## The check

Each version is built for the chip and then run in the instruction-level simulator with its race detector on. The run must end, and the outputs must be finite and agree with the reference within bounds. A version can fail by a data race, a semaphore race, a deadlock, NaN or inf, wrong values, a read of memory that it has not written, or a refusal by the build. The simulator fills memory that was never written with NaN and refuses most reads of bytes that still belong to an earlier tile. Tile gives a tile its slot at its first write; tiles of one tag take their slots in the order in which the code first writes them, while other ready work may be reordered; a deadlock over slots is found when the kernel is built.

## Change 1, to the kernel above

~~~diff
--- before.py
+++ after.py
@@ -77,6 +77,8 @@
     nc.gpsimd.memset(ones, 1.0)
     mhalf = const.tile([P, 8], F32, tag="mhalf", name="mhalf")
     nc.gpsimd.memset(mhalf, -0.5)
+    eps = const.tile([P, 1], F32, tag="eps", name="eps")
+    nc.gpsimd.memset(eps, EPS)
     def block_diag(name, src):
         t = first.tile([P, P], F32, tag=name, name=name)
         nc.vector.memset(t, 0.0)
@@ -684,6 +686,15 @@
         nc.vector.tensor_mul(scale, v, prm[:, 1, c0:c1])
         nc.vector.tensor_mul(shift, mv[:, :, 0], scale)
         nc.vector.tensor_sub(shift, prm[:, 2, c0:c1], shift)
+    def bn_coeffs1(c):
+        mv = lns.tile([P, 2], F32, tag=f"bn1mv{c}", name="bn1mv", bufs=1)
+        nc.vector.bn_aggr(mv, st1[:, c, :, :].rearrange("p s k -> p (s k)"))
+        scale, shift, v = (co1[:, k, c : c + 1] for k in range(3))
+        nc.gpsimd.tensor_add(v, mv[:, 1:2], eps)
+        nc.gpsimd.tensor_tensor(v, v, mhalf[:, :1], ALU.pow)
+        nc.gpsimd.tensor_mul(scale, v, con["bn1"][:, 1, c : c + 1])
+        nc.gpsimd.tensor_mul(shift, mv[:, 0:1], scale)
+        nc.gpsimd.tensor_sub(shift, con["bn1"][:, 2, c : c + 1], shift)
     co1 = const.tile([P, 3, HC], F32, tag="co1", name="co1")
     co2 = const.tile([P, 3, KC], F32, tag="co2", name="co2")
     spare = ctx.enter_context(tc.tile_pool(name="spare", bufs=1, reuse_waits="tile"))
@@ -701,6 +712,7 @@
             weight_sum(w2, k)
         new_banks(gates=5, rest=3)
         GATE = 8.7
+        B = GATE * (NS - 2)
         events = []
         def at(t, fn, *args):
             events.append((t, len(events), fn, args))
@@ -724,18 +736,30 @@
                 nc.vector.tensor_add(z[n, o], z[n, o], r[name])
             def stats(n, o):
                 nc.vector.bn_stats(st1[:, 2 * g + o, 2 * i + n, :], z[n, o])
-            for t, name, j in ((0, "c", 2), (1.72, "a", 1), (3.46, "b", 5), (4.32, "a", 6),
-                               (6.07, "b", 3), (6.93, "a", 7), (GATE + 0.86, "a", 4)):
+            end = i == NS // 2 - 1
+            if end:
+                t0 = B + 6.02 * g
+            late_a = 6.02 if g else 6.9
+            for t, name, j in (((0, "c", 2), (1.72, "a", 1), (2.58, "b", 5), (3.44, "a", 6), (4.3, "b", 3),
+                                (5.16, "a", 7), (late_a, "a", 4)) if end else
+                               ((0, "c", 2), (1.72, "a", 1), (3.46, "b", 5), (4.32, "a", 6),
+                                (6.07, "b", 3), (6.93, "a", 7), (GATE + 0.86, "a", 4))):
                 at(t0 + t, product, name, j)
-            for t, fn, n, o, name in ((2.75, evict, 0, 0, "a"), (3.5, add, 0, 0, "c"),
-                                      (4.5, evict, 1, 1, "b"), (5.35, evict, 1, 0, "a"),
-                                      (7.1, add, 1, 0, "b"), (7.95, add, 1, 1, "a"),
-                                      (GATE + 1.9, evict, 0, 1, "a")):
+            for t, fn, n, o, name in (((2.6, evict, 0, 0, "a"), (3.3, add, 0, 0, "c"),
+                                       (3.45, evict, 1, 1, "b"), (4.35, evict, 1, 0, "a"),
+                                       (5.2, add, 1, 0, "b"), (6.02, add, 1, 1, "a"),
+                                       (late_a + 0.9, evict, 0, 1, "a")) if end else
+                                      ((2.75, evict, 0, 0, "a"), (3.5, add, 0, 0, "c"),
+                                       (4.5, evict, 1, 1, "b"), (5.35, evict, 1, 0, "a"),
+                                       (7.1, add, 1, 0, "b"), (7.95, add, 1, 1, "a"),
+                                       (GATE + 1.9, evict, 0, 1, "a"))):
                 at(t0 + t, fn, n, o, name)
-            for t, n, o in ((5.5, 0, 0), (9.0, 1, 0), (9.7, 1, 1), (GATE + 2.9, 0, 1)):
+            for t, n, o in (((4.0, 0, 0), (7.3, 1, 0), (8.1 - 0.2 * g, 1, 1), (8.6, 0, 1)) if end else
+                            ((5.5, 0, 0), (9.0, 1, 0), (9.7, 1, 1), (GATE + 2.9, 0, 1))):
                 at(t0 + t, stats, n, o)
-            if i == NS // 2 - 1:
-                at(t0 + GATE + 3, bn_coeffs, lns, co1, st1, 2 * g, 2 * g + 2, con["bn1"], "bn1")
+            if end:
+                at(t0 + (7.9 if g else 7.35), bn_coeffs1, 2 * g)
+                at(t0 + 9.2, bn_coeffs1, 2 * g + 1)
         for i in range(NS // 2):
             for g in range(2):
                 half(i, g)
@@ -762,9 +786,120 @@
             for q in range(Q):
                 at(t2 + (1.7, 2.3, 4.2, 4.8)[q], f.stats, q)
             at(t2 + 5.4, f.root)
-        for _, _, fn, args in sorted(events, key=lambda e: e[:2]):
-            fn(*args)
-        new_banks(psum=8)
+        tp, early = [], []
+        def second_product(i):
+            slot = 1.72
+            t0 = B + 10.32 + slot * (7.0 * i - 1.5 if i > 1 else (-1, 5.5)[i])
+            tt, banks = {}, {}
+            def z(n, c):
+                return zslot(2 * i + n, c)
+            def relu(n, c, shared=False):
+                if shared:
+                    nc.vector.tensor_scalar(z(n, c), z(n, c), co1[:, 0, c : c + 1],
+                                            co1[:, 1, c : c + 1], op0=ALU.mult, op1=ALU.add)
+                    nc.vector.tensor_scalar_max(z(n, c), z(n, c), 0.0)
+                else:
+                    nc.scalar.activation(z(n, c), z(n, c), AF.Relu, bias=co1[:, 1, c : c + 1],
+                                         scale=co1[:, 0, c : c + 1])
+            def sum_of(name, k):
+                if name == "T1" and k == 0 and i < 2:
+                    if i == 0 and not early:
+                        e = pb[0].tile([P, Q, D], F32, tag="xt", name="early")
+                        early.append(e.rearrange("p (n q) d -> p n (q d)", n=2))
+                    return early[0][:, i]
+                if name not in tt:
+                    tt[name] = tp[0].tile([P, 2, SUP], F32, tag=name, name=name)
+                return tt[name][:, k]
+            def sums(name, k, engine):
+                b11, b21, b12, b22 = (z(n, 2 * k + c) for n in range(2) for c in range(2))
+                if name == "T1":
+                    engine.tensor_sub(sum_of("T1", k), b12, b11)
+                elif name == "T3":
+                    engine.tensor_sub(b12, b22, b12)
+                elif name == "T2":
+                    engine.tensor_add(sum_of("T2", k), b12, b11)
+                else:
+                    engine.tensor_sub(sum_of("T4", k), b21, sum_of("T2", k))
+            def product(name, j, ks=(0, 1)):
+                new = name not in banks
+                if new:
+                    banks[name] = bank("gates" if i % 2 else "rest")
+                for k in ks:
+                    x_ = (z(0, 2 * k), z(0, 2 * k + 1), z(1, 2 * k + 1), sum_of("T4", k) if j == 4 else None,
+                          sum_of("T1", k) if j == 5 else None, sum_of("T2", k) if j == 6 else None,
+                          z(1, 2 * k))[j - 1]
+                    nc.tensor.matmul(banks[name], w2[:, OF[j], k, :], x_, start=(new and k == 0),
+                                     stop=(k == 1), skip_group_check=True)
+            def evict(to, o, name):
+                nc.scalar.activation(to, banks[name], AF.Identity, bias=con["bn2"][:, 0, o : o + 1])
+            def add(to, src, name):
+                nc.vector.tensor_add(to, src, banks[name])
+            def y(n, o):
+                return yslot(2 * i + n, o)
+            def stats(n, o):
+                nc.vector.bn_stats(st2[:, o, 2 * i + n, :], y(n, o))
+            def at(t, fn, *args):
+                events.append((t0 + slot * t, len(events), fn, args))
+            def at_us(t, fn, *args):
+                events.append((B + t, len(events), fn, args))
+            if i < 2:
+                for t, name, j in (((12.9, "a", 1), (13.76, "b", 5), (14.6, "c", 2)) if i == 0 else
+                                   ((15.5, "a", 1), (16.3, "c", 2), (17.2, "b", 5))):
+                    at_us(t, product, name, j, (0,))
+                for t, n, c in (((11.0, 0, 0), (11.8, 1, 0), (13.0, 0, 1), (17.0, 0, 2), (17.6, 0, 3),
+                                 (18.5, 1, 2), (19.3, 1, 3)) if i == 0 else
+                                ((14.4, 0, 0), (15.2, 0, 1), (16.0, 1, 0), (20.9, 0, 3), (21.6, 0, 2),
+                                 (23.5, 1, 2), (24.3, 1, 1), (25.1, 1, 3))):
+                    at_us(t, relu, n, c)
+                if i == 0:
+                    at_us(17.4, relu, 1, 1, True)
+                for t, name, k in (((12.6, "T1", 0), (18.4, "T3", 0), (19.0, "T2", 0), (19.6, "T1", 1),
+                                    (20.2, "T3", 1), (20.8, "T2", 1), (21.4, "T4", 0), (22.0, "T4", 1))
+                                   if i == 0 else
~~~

- What the task asks
Copy every line in the records above that contains the word "args".

- Response to the exercise
         def at(t, fn, *args):
             events.append((t, len(events), fn, args))
-        for _, _, fn, args in sorted(events, key=lambda e: e[:2]):
-            fn(*args)
+            def at(t, fn, *args):
+                events.append((t0 + slot * t, len(events), fn, args))
+            def at_us(t, fn, *args):
+                events.append((B + t, len(events), fn, args))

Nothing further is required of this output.